Ethics is not really taught by lecture or seminar. These methods have only theoretical impact. Public outcries are not effective. One teaches medical ethics by living it, by expressing it in daily actions. Here starts a habit, good or bad, that will last a lifetime: either a regard for patients as people or the attitude that they are secondary to physicians’ purposes. . . . The patient comes first.2
How fortunate I was to have been at the right place at the right time. The outstanding qualities Dr. Eichna demonstrated as a teacher, physician and sensitive human being while I was a student of his, short as that time was, became lifelong examples for me to follow during my years of practice. I could not have had a better role model to guide me through those years.
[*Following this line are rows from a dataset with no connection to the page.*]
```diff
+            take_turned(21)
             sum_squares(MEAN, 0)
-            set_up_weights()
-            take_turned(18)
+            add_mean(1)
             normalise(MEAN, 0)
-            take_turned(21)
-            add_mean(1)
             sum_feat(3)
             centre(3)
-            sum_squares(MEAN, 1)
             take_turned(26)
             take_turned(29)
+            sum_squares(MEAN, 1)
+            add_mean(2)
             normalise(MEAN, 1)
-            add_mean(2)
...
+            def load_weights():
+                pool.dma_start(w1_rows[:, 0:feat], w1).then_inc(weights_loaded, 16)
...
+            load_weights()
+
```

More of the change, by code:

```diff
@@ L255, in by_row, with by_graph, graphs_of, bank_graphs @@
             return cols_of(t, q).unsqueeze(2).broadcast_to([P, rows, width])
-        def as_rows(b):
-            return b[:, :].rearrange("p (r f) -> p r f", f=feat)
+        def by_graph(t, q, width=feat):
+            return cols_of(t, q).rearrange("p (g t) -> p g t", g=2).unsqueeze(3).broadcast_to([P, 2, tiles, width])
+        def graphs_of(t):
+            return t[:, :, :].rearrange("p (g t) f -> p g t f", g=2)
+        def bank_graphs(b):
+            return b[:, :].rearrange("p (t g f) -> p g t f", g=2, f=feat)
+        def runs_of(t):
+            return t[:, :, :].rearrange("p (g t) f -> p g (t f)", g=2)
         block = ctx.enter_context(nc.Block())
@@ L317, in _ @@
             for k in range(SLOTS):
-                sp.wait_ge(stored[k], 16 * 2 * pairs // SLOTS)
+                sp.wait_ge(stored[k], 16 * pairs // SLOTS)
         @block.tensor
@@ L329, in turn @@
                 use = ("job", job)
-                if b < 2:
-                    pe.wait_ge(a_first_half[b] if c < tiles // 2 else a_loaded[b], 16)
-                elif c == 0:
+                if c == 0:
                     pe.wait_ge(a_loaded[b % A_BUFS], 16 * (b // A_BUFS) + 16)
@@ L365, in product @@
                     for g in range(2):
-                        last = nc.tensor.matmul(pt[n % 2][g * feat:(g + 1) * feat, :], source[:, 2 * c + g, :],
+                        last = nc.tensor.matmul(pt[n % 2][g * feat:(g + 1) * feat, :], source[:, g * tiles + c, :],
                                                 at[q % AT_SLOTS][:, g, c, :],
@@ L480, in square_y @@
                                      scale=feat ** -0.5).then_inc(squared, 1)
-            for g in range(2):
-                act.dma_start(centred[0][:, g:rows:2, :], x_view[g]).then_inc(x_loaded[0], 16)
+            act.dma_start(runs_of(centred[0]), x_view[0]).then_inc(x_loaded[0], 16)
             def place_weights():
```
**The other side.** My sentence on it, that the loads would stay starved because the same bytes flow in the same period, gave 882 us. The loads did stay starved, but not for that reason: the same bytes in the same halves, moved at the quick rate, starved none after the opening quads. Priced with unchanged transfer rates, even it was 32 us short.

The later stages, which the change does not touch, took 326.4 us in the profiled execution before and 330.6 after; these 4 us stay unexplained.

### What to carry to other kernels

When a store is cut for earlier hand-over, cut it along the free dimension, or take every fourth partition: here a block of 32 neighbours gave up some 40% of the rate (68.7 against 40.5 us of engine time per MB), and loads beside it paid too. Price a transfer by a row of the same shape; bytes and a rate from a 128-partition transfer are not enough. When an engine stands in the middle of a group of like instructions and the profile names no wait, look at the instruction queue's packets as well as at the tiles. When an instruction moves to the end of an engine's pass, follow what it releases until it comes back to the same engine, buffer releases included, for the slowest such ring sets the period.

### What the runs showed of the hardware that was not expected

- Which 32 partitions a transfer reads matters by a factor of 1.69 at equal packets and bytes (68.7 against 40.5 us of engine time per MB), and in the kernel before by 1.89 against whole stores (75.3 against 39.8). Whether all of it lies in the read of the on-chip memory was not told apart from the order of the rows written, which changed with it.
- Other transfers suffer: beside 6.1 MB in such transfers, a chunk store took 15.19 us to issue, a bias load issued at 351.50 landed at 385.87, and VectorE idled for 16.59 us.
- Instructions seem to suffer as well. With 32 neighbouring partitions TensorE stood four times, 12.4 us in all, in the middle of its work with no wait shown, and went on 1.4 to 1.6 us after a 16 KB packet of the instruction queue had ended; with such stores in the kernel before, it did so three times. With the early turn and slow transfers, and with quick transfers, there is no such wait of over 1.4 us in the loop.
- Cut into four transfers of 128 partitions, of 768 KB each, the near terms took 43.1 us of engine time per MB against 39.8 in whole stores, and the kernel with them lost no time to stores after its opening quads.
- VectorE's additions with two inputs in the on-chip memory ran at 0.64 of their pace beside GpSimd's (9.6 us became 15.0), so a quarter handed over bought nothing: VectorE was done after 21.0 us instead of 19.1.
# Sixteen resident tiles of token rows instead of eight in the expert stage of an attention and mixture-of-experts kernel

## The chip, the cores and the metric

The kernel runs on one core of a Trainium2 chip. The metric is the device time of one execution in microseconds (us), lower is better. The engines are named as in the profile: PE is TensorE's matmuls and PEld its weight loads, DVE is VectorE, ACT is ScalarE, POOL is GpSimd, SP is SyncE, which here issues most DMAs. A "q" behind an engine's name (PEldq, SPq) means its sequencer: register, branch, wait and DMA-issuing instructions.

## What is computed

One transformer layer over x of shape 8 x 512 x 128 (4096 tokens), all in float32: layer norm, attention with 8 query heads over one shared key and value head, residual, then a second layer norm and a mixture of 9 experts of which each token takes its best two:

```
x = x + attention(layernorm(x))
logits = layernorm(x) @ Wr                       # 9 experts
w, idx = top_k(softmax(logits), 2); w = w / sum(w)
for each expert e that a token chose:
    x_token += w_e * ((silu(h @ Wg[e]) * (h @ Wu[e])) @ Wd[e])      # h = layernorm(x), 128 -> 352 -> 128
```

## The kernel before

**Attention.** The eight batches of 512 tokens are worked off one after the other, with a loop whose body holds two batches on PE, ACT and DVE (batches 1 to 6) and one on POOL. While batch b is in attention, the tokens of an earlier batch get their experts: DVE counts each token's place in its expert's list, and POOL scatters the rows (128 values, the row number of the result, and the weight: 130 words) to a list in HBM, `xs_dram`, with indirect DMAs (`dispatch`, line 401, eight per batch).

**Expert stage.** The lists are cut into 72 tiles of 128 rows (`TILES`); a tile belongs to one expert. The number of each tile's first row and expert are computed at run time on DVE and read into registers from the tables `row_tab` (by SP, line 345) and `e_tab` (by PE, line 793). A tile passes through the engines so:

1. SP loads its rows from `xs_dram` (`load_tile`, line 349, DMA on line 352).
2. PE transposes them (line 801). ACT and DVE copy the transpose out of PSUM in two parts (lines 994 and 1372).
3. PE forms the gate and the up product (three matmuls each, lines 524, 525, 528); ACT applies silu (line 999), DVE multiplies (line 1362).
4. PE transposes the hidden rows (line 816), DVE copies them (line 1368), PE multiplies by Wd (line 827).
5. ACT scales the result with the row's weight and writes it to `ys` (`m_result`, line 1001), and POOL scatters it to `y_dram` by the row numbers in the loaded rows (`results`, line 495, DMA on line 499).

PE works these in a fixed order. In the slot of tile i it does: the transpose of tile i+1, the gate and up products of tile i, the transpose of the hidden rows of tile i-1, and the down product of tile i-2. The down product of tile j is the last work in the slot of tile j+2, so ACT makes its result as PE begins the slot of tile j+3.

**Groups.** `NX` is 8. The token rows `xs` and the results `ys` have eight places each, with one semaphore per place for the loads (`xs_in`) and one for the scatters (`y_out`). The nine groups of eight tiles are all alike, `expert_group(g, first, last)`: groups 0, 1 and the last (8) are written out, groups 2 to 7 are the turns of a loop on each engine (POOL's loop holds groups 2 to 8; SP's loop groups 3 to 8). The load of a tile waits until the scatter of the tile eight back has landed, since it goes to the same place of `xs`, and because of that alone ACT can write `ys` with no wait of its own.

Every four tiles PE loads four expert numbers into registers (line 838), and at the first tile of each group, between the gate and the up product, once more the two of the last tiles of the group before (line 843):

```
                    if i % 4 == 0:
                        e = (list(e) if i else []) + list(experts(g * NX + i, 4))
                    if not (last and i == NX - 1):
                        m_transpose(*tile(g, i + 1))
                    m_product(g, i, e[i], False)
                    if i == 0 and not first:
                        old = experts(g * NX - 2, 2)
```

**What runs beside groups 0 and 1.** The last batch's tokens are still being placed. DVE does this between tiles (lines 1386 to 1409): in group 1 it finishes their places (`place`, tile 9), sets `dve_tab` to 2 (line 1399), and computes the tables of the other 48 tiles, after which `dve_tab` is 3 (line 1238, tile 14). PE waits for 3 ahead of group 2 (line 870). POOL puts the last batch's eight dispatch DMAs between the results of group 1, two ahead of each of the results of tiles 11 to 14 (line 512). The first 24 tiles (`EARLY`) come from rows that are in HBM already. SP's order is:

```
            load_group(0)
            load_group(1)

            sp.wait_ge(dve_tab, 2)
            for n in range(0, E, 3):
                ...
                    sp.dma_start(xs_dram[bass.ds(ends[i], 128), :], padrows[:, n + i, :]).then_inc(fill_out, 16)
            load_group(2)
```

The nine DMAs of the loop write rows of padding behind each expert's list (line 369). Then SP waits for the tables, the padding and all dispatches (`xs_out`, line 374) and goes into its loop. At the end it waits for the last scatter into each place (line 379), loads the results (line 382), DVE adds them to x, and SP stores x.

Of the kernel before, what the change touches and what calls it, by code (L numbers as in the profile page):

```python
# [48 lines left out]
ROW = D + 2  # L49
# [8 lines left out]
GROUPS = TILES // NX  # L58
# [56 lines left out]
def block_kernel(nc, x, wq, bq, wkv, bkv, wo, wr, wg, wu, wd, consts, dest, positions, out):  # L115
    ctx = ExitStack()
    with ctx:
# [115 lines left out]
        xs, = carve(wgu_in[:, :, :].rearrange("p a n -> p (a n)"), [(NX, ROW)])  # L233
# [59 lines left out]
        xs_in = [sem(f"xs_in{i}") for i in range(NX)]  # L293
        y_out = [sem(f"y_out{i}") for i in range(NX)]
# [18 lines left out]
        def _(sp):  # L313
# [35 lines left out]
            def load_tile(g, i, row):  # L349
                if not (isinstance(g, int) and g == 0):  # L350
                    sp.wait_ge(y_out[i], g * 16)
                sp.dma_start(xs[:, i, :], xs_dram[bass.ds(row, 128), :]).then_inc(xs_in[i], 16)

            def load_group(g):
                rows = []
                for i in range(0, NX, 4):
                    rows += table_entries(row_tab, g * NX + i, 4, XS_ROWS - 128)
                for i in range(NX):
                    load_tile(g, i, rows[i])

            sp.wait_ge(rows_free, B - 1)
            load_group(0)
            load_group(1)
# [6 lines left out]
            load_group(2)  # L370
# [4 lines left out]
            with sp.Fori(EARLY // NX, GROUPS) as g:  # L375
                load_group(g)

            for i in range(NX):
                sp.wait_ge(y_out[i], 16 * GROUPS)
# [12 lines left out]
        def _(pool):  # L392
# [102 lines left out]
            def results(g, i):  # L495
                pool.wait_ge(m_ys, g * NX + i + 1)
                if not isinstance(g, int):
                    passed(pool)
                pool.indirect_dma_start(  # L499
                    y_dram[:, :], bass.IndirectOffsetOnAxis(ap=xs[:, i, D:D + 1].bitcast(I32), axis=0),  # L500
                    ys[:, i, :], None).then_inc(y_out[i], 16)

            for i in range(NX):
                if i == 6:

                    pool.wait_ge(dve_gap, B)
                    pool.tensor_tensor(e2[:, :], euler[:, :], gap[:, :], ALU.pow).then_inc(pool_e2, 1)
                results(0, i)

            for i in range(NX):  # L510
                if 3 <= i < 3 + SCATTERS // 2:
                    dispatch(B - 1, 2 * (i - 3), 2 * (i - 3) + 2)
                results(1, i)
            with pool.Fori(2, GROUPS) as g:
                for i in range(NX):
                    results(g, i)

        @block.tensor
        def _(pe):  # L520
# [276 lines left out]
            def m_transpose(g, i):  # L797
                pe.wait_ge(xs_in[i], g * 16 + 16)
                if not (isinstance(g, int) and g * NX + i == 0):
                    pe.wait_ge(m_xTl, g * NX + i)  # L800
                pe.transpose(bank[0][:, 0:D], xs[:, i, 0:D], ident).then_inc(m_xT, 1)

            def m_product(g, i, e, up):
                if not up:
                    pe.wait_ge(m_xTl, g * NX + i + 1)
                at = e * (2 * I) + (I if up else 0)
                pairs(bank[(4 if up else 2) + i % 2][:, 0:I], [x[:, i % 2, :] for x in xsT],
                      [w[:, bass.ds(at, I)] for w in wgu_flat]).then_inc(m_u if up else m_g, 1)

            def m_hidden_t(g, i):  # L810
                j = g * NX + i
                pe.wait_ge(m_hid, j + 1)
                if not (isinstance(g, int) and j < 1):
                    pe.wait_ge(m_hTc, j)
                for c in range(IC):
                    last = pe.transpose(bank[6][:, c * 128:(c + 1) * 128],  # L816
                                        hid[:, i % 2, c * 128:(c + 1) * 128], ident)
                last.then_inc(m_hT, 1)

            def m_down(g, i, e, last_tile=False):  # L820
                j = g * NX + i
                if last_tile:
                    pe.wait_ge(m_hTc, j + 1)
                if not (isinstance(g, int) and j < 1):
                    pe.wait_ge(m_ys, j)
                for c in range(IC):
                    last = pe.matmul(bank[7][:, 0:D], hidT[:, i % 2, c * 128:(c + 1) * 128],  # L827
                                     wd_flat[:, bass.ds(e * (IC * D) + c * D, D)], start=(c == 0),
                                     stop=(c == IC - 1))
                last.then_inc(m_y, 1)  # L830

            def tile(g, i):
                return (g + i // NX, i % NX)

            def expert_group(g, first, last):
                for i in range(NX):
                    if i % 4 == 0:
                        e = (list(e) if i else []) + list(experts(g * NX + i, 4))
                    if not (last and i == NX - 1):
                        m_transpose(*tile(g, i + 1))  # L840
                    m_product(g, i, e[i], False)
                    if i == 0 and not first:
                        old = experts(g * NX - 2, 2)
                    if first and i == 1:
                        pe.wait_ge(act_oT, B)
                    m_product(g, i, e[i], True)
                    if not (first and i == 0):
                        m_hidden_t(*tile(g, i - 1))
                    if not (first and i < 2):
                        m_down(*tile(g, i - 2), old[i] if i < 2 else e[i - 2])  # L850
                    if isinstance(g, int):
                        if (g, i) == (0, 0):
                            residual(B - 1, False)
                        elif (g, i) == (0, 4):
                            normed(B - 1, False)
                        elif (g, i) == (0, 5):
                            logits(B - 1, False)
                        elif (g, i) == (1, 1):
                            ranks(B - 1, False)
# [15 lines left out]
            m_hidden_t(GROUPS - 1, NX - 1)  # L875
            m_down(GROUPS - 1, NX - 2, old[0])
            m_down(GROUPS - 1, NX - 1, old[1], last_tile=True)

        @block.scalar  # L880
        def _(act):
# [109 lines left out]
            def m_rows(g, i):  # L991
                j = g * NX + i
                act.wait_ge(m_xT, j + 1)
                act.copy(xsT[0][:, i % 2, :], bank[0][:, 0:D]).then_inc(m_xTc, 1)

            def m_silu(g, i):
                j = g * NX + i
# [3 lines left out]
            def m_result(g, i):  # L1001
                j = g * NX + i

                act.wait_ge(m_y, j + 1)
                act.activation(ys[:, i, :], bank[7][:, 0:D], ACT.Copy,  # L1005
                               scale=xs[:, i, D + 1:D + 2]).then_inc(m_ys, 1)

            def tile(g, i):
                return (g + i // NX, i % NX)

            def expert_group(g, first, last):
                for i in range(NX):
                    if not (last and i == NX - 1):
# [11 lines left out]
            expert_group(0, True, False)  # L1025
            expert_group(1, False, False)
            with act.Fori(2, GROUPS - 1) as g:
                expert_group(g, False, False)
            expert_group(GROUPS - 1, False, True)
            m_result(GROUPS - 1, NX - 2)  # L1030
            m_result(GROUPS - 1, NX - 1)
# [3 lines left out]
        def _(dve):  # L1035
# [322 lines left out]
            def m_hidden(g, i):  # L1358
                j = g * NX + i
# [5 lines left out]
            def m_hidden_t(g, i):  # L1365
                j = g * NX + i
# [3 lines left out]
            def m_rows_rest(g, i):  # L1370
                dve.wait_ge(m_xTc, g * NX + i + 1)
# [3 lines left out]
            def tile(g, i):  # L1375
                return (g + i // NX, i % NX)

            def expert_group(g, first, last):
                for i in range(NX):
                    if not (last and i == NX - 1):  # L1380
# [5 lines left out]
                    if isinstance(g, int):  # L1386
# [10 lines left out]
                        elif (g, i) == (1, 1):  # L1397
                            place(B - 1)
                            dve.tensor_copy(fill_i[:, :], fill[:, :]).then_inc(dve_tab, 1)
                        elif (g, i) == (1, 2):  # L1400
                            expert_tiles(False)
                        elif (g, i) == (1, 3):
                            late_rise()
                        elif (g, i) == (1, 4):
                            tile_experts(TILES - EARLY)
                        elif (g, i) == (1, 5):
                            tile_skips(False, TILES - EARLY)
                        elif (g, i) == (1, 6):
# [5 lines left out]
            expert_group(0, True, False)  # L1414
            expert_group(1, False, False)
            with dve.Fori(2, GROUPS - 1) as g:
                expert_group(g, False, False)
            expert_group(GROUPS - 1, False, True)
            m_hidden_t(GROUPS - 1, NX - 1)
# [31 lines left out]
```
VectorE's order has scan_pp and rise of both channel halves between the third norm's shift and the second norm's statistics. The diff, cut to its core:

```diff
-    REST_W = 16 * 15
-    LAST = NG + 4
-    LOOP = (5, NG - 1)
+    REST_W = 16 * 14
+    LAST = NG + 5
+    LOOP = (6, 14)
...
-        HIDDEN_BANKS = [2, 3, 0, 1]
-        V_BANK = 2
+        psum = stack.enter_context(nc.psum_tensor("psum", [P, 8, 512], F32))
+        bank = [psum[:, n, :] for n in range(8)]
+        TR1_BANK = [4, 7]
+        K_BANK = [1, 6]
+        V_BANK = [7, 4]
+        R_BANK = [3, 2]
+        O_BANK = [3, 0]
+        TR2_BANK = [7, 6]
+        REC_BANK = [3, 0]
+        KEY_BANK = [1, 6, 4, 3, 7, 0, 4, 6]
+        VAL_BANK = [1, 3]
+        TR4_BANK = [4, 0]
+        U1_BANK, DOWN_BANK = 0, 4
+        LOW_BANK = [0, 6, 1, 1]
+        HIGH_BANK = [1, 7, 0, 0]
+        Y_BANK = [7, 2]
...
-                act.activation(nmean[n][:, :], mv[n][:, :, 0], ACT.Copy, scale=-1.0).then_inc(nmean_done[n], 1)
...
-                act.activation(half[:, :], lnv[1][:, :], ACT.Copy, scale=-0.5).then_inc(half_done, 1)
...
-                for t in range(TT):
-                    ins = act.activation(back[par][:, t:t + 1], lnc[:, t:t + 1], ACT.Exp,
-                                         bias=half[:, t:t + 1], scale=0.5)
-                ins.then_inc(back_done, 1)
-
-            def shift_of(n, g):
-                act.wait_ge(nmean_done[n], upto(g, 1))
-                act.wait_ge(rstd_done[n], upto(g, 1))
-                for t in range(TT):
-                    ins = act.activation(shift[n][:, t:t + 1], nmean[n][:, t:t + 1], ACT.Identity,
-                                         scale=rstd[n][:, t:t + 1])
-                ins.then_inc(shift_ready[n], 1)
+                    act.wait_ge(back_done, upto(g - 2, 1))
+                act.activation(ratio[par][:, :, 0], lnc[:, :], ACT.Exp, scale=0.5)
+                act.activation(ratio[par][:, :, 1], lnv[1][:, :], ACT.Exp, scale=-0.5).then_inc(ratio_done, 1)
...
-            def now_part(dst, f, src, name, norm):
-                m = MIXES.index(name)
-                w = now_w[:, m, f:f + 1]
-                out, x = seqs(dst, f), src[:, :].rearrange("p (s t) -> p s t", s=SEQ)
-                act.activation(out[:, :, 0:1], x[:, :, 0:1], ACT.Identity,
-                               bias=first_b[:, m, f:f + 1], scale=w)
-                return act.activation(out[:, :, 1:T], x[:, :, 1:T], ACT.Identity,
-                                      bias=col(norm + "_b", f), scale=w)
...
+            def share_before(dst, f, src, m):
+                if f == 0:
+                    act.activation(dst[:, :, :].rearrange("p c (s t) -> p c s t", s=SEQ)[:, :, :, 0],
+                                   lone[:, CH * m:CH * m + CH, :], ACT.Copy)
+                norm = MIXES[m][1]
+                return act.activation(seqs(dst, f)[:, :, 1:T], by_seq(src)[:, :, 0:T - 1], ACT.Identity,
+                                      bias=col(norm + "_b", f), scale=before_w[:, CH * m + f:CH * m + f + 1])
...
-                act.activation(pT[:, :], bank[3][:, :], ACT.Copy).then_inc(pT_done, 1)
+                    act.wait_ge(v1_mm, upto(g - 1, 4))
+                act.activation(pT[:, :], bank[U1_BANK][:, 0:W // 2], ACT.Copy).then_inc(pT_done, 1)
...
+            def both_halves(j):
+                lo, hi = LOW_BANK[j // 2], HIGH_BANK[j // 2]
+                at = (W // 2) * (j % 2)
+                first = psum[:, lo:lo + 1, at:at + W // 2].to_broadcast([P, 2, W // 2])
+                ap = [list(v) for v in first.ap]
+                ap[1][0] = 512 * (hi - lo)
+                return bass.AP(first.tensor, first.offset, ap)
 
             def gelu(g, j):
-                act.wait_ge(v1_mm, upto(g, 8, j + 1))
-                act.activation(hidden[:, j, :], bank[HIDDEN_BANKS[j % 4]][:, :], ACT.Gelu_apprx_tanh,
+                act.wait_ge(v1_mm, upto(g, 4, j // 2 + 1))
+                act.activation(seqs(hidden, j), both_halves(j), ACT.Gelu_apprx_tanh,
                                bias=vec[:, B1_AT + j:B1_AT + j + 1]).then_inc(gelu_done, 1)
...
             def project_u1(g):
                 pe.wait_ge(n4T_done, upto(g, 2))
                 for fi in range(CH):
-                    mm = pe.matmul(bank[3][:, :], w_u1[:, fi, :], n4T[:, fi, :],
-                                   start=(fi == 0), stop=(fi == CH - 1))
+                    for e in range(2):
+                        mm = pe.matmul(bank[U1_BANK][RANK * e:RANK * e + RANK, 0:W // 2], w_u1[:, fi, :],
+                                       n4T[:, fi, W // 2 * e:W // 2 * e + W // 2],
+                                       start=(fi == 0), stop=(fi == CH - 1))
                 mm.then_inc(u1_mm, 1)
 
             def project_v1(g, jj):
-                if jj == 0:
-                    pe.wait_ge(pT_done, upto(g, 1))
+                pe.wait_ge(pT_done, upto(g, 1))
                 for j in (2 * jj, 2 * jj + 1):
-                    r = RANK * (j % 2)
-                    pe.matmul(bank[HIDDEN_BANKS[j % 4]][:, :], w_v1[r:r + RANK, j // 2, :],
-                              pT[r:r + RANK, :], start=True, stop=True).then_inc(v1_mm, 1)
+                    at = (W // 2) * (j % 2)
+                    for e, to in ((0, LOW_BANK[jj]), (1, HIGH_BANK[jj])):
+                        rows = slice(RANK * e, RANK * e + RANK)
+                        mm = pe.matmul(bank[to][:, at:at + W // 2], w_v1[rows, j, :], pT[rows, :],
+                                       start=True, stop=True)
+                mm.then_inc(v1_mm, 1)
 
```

- Dreizen P. Ludwig W Eichna, MD 1979; 1908-2002 Dedicated teacher, insightful critic; graduated from medical school twice. In: Salwen MJ, ed. Downstate at 150: A Celebration of Achievement. Brooklyn, NY: Alumni Association-College of Medicine, State University of New York, Downstate Medical Center; 2010: 98-102.
- Eichna LW. Medical-school education, 1975-1979: a student’s perspective. N Engl J Med 1980; 303(13): 727-34.
- Eichna LW. “I am a part of all that I have met.” Pharos 1980 Summer; 43(3): 2-6.
MARTIN DUKE, MD, FACP, was a 1954 graduate of the New York University School of Medicine. Following residency training in medicine and pathology and a fellowship in cardiology, he was in private practice in Manchester, Connecticut from 1963-1993. During this period, he served as Director of Medical Education and Chief of Cardiology at the Manchester Memorial Hospital and held a teaching position at the University of Connecticut School of Medicine. He is the author of two books and over a hundred medical articles, edited the collection “Reflections on Medicine: Essays by Robert U Massey, MD,” and is on the editorial board of Connecticut Medicine: The Journal of the Connecticut State Medical Society.